■ What is being asked: Take every line in the entries that includes the word "keeps" and copy it.

+ + +

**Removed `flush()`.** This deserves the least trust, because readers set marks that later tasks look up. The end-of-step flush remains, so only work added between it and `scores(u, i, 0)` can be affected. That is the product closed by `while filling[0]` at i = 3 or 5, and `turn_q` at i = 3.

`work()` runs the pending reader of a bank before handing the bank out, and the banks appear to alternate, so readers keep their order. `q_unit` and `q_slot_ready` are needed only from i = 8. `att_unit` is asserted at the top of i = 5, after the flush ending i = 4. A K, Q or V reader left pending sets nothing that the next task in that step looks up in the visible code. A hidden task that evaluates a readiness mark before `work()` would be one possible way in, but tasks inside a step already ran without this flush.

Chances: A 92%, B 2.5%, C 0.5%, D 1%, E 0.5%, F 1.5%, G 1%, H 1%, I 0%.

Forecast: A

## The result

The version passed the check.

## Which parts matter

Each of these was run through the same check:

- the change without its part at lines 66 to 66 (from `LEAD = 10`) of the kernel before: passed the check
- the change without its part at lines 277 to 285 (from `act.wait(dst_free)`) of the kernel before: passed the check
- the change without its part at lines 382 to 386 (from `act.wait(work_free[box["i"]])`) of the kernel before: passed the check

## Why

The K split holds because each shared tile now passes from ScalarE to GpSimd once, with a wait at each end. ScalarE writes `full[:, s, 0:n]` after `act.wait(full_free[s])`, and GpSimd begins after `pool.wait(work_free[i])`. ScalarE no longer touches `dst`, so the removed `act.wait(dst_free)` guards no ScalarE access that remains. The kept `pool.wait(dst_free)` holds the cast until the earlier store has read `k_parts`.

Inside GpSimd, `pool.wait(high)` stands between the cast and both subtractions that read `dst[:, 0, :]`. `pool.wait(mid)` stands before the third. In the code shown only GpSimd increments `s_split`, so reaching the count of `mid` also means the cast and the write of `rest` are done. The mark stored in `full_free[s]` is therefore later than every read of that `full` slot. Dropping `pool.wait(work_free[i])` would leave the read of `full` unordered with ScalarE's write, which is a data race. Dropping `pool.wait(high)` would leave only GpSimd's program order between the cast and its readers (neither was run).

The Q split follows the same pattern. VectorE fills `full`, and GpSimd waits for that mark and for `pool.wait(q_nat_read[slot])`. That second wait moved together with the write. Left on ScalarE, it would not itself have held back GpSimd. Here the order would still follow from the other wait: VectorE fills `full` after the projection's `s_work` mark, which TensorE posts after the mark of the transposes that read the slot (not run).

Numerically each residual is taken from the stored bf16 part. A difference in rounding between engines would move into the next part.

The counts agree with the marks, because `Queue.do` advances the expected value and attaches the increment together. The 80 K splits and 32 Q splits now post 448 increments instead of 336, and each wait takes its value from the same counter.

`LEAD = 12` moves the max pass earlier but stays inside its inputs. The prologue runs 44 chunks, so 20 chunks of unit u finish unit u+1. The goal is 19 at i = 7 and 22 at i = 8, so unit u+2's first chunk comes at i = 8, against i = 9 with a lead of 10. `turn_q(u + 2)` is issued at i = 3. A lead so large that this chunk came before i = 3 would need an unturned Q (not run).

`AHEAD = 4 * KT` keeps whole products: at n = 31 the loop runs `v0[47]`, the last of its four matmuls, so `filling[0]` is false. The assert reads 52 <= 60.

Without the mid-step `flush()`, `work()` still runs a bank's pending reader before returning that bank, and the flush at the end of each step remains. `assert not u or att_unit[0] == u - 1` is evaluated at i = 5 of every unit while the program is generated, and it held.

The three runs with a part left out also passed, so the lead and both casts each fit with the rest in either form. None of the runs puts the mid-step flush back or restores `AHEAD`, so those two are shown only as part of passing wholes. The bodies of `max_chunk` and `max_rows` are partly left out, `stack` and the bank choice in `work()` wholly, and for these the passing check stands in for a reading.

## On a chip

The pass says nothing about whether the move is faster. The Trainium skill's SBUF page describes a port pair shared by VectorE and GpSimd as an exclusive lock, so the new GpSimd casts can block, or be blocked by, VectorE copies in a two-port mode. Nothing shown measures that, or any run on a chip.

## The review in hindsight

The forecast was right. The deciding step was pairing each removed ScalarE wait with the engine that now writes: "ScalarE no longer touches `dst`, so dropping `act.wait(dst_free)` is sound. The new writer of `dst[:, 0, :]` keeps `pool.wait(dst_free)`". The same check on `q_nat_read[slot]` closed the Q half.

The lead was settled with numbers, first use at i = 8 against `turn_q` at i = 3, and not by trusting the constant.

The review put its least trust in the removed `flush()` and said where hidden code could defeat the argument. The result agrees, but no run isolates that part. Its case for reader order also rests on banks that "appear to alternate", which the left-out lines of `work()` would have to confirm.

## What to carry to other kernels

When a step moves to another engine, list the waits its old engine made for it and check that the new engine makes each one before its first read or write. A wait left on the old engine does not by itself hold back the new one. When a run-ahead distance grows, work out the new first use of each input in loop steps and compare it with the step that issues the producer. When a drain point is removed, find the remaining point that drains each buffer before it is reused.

+ + +

■ Written answer:
`AHEAD = 4 * KT` keeps whole products: at n = 31 the loop runs `v0[47]`, the last of its four matmuls, so `filling[0]` is false. The assert reads 52 <= 60.
The forecast was right. The deciding step was pairing each removed ScalarE wait with the engine that now writes: "ScalarE no longer touches `dst`, so dropping `act.wait(dst_free)` is sound. The new writer of `dst[:, 0, :]` keeps `pool.wait(dst_free)`". The same check on `q_nat_read[slot]` closed the Q half.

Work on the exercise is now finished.